Select the lines of the records containing the word "buffered" and list them.

- _Data records_:
______________________________
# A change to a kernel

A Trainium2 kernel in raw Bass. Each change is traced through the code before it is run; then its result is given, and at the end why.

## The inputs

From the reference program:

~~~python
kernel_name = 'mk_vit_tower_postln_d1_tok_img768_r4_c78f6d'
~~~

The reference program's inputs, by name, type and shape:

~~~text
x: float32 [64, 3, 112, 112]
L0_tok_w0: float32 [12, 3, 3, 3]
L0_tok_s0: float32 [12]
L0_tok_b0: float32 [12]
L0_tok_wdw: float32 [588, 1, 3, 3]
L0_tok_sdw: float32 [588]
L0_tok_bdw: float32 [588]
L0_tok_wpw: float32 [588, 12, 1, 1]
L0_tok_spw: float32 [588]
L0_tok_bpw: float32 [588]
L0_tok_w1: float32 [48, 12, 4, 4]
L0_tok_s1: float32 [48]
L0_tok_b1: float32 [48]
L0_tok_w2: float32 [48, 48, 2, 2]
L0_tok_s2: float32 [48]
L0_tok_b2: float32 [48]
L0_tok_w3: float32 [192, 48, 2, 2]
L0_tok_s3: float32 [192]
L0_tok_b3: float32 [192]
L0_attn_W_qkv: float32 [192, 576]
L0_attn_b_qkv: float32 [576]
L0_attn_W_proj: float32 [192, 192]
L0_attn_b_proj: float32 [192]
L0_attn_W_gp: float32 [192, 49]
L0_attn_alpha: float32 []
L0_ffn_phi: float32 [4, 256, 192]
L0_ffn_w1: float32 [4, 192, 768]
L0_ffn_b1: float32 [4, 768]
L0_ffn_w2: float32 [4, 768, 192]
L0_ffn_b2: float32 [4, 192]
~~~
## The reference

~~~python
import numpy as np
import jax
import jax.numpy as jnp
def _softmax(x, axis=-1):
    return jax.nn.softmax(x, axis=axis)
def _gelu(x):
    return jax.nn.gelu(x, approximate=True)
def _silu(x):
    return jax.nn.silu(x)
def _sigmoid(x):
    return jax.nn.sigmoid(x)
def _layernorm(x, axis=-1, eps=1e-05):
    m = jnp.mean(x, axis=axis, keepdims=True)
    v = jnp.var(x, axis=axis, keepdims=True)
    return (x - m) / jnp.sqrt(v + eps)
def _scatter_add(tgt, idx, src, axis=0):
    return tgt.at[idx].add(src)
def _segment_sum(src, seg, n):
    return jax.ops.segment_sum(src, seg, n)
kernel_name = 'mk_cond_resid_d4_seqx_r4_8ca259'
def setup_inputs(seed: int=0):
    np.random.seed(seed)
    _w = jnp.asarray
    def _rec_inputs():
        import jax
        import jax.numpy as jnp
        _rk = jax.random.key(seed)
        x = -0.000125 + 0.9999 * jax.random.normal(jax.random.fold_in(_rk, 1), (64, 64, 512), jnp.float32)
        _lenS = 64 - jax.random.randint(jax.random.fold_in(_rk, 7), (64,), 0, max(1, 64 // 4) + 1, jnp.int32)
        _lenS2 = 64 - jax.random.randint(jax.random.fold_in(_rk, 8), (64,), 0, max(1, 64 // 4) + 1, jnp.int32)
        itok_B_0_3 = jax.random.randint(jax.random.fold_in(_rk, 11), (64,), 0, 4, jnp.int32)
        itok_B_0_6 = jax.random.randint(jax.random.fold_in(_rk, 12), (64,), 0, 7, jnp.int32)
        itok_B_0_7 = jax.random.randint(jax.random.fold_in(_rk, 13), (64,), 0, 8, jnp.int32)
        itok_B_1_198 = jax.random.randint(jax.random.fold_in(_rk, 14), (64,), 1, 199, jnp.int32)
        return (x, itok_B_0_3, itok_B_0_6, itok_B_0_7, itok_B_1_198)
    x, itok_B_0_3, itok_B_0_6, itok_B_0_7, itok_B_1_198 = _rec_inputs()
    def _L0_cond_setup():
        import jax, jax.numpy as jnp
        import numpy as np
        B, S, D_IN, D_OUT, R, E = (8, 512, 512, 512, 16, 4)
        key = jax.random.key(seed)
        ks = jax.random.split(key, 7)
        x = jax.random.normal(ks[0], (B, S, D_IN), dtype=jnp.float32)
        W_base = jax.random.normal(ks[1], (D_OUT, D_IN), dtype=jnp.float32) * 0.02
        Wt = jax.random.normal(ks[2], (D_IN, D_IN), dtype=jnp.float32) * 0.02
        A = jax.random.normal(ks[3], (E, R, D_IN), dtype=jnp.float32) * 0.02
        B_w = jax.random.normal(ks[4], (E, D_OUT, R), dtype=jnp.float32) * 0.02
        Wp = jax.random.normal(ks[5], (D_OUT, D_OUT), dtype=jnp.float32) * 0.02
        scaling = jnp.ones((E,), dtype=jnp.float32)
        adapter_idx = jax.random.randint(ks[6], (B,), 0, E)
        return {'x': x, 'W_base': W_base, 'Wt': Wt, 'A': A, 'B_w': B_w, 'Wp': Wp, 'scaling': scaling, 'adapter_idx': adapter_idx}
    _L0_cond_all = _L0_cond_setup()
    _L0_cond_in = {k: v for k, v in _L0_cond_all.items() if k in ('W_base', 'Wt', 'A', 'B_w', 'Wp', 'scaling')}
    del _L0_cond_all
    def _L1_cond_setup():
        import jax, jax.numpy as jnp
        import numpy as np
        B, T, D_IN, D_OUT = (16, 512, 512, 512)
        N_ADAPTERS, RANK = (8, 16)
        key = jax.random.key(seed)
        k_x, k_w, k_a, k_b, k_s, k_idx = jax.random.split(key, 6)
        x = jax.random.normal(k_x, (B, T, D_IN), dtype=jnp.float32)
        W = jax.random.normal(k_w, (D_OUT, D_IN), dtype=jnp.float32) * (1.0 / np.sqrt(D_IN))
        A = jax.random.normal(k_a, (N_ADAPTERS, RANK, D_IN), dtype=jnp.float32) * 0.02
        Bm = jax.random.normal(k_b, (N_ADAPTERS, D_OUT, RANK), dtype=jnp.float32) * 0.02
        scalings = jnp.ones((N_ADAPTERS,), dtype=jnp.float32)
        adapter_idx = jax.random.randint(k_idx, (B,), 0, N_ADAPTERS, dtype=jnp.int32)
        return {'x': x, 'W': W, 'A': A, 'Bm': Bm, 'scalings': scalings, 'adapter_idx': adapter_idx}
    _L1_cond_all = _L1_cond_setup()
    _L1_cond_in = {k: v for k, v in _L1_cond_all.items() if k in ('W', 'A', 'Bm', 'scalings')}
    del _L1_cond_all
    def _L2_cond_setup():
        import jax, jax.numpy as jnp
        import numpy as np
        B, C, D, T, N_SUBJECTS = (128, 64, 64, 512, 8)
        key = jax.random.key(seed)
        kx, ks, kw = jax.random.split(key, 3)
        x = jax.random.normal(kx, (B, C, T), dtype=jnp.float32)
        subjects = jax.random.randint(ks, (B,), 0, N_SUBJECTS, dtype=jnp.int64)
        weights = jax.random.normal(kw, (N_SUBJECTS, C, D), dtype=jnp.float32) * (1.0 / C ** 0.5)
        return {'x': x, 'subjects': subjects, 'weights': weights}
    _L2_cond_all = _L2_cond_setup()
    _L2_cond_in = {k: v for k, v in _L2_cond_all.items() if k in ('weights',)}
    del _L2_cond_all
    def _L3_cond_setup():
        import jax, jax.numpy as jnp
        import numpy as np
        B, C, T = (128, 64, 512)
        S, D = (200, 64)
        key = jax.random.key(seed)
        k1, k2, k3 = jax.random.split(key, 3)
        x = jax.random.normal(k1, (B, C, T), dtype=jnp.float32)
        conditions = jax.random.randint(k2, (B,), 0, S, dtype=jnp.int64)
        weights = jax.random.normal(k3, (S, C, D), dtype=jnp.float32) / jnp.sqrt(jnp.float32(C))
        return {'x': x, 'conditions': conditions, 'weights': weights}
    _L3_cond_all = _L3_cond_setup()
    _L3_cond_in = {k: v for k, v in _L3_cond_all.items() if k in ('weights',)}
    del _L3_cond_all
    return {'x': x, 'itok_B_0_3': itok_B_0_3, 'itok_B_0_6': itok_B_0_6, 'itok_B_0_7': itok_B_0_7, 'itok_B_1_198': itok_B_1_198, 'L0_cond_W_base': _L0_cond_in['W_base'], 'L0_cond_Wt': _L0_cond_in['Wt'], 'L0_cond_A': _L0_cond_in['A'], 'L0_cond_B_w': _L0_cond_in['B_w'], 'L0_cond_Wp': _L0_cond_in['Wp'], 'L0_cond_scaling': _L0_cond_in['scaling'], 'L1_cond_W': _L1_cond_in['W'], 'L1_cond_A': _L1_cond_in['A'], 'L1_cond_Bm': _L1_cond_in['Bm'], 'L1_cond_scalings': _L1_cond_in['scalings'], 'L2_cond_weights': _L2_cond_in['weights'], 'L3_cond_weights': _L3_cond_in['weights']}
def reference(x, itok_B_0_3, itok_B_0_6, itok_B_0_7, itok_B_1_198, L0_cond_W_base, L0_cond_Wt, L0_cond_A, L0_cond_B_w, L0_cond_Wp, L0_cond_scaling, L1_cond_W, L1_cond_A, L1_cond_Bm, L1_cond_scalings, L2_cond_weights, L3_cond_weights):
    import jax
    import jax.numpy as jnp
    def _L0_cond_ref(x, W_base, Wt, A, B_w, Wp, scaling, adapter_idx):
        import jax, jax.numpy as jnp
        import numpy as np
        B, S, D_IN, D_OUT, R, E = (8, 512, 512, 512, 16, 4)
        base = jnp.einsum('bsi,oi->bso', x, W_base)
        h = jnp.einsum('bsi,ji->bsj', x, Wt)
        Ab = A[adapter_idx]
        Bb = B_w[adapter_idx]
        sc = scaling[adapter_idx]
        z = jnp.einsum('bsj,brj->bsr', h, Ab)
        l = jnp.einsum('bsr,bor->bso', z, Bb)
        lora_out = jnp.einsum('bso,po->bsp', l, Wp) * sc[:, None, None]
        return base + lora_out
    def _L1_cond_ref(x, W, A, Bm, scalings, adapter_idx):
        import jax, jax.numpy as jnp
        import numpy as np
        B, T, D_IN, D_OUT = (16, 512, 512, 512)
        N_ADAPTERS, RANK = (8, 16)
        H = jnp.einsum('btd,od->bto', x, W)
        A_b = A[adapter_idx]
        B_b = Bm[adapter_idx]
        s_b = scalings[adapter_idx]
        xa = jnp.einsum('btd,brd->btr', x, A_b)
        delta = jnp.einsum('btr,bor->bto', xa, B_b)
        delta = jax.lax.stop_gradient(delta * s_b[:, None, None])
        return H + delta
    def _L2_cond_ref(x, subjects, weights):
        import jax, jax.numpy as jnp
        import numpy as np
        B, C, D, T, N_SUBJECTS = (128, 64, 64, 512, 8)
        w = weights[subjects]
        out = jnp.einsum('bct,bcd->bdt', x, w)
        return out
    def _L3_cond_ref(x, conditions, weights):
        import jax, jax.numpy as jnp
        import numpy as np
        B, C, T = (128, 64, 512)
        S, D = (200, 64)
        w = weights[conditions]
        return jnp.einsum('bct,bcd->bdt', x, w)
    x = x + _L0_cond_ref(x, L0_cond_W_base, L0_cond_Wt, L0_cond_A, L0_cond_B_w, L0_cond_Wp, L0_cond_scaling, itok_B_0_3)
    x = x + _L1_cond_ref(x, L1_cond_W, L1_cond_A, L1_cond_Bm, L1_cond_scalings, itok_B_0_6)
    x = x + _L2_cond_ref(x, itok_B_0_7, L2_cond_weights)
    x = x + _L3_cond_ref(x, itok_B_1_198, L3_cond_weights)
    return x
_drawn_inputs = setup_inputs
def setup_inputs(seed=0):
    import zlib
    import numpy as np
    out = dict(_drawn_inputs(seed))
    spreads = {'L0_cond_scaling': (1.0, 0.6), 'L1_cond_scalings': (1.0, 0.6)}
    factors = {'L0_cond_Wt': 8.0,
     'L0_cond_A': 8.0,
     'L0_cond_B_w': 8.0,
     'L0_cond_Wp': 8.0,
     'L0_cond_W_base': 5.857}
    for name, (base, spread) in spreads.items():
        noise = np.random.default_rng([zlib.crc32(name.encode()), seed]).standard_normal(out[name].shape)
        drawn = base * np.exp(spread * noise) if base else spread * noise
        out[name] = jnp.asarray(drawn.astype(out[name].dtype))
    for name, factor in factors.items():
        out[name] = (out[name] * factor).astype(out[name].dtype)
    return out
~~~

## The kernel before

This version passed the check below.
______________________________
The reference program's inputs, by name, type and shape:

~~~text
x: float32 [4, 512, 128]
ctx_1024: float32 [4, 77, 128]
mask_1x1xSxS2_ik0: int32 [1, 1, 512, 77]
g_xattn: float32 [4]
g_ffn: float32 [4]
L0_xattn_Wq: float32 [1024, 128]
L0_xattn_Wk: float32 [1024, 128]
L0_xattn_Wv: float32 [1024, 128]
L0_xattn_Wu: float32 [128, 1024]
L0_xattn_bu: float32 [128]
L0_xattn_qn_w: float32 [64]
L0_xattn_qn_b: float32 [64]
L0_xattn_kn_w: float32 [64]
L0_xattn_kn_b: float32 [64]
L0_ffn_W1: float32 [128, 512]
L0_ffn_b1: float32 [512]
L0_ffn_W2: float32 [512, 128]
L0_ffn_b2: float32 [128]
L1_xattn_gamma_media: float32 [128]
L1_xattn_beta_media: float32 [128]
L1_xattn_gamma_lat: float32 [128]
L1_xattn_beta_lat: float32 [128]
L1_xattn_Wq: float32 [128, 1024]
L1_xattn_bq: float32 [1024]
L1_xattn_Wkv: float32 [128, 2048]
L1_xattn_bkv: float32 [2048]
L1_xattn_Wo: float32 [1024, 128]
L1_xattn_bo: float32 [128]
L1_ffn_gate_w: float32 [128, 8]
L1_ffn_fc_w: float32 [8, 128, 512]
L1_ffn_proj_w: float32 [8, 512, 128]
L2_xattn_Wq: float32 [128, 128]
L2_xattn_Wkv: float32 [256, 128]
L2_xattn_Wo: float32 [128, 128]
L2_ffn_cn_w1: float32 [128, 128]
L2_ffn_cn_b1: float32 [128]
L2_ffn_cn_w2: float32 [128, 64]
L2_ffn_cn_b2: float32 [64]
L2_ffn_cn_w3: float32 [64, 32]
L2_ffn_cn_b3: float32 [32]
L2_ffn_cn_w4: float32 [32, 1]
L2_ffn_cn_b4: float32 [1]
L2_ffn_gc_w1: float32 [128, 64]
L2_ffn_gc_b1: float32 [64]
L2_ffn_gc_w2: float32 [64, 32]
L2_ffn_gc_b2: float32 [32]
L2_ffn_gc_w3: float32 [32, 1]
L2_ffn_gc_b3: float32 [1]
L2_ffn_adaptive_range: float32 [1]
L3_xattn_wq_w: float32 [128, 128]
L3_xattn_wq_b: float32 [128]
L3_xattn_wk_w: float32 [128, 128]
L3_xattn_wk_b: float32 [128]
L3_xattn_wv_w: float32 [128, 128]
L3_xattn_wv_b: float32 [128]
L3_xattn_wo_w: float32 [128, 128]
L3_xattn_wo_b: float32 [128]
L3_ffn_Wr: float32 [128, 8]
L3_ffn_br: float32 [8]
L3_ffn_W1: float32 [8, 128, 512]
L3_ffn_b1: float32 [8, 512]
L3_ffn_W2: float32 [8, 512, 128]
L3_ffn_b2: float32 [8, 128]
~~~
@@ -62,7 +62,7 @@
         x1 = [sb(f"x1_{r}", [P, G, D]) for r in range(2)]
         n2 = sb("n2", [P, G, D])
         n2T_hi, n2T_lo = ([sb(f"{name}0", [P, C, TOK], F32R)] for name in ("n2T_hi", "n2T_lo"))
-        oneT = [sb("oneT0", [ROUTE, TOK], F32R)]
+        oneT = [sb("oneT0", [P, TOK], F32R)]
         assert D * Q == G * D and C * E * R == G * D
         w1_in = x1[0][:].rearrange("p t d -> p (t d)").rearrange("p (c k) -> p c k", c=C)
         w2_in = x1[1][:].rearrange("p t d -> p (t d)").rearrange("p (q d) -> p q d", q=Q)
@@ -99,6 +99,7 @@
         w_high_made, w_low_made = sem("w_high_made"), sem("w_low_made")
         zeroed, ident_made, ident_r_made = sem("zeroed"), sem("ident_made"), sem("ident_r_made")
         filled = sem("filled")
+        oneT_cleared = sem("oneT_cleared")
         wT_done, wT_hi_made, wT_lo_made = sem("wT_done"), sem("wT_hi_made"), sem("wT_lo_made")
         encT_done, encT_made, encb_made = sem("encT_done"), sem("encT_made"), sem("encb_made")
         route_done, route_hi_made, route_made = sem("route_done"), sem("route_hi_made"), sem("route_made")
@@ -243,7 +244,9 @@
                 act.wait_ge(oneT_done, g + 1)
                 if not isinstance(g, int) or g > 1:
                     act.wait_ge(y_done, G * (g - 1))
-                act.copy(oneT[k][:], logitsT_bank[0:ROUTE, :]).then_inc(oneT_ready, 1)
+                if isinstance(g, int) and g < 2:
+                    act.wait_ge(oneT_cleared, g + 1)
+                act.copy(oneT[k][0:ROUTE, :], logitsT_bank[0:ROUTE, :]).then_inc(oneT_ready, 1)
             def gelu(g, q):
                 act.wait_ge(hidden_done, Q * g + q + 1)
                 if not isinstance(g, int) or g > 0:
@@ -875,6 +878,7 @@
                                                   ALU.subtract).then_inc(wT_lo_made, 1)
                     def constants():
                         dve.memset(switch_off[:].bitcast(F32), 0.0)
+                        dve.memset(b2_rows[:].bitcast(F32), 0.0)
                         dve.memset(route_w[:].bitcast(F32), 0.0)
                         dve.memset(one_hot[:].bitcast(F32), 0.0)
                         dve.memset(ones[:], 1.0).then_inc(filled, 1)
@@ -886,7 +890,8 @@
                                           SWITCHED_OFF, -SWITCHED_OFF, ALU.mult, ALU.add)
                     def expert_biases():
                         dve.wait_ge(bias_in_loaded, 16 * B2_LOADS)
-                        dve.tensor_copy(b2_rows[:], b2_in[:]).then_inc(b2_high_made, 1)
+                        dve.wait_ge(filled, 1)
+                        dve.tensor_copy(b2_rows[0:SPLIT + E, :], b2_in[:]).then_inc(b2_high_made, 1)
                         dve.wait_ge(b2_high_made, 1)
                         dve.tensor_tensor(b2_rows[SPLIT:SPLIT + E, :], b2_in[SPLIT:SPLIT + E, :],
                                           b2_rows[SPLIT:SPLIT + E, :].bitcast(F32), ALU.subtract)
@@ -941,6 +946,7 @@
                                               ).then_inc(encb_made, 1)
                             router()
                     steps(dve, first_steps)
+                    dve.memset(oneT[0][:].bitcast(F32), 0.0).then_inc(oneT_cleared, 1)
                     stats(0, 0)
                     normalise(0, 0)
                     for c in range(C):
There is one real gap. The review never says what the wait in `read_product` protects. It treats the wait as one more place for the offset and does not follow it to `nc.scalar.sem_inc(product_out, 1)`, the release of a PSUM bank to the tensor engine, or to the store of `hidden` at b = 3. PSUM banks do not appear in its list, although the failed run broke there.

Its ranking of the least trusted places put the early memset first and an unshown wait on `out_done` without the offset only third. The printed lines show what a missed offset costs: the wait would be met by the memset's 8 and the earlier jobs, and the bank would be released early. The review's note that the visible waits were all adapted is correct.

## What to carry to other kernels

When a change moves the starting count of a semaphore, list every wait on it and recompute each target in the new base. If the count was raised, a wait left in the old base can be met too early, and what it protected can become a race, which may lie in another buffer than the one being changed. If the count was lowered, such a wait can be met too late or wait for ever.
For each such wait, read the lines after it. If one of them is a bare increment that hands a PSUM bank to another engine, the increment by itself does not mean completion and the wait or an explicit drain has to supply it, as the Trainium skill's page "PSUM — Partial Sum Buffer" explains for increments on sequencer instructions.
______________________________
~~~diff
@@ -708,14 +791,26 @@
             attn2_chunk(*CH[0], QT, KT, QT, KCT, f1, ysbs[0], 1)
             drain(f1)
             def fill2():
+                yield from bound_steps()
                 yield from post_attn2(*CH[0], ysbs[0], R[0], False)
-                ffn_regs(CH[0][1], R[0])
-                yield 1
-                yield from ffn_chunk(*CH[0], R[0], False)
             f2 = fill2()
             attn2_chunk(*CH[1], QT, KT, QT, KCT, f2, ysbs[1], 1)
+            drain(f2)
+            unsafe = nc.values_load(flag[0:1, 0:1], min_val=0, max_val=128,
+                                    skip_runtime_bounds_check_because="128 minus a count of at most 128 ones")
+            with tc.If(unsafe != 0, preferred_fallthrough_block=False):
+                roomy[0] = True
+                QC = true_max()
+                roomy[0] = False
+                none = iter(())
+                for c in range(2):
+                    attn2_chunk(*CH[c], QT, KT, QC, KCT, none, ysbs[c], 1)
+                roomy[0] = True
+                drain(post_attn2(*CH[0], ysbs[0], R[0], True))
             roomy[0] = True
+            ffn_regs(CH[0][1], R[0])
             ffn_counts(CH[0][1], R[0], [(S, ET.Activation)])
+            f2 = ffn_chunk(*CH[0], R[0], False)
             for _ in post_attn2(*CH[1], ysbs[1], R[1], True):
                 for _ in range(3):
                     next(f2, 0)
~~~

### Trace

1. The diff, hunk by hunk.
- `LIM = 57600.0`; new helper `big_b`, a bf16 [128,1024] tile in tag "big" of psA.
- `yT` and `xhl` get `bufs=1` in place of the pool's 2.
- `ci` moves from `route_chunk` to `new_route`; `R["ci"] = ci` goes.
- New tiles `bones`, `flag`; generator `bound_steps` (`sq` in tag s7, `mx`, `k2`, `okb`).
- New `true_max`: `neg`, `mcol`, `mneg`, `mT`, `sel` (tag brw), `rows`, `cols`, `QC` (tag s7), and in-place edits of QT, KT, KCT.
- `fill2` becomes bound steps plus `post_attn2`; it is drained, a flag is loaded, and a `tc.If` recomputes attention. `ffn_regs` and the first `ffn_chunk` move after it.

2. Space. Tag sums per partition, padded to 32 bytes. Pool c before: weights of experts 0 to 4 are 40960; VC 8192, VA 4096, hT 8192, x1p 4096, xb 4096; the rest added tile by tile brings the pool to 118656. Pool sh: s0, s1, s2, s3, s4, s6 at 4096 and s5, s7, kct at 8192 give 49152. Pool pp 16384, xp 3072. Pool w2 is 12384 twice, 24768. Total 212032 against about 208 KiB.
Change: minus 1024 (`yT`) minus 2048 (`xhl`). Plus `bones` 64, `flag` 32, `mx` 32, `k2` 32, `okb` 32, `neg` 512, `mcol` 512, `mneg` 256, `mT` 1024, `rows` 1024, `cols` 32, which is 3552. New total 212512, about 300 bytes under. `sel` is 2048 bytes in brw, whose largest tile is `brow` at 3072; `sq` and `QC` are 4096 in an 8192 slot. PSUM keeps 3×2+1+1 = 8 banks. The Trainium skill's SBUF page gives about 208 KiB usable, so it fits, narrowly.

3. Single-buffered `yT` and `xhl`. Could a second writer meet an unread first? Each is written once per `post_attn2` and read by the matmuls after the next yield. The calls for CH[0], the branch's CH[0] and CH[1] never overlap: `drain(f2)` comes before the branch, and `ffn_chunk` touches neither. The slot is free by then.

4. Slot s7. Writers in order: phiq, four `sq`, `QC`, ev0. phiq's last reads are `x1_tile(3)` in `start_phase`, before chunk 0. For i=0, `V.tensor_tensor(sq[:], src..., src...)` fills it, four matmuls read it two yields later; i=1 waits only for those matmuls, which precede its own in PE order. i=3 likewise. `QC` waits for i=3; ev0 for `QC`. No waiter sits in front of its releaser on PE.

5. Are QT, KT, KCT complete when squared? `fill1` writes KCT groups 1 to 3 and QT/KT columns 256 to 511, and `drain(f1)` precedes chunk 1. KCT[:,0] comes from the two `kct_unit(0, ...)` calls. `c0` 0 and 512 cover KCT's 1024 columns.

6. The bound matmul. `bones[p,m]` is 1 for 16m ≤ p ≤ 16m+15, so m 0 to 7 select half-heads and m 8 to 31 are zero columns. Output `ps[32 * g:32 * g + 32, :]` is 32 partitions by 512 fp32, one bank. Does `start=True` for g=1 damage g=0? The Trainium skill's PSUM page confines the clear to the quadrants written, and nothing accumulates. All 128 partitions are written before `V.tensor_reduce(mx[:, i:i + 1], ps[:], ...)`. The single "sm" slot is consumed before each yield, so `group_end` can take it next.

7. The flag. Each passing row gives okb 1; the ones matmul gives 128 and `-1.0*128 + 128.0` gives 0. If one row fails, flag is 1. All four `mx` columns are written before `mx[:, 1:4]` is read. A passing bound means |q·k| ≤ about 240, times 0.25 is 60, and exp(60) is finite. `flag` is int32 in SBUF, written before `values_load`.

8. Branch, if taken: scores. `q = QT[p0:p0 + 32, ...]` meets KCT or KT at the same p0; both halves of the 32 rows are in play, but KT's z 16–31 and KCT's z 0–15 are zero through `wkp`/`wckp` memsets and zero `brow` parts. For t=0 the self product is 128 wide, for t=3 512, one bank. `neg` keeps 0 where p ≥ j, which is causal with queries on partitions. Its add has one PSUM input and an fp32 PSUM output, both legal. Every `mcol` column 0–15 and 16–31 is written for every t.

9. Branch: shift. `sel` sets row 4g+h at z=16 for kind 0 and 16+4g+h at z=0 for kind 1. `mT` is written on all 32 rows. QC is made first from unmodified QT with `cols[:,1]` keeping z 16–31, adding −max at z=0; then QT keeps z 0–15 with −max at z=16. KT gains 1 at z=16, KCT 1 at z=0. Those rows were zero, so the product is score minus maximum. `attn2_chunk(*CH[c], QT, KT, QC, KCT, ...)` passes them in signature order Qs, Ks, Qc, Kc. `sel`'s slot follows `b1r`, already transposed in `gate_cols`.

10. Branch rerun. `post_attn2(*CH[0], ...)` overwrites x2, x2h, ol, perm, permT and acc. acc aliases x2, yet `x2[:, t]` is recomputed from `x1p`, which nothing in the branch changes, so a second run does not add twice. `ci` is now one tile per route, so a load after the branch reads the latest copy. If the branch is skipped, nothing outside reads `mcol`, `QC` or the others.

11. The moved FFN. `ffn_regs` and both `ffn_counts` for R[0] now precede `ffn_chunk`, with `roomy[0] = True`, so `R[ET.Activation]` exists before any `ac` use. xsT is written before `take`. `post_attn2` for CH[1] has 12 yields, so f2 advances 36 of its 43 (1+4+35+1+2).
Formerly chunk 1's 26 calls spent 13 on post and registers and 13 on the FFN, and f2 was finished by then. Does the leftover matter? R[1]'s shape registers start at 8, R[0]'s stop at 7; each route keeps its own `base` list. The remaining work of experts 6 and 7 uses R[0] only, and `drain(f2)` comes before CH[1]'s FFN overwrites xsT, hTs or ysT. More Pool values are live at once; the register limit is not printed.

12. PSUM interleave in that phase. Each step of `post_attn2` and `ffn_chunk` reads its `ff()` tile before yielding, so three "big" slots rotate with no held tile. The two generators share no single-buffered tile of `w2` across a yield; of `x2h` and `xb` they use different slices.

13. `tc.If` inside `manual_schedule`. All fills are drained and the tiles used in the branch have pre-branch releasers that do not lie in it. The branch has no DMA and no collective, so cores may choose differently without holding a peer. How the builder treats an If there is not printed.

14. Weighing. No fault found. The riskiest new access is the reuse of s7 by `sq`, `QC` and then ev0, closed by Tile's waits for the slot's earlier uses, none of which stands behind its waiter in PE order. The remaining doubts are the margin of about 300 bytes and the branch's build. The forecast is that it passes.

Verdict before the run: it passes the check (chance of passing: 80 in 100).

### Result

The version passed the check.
______________________________
- _Final answer_:
3. Single-buffered `yT` and `xhl`. Could a second writer meet an unread first? Each is written once per `post_attn2` and read by the matmuls after the next yield. The calls for CH[0], the branch's CH[0] and CH[1] never overlap: `drain(f2)` comes before the branch, and `ffn_chunk` touches neither. The slot is free by then.
12. PSUM interleave in that phase. Each step of `post_attn2` and `ffn_chunk` reads its `ff()` tile before yielding, so three "big" slots rotate with no held tile. The two generators share no single-buffered tile of `w2` across a yield; of `x2h` and `xb` they use different slices.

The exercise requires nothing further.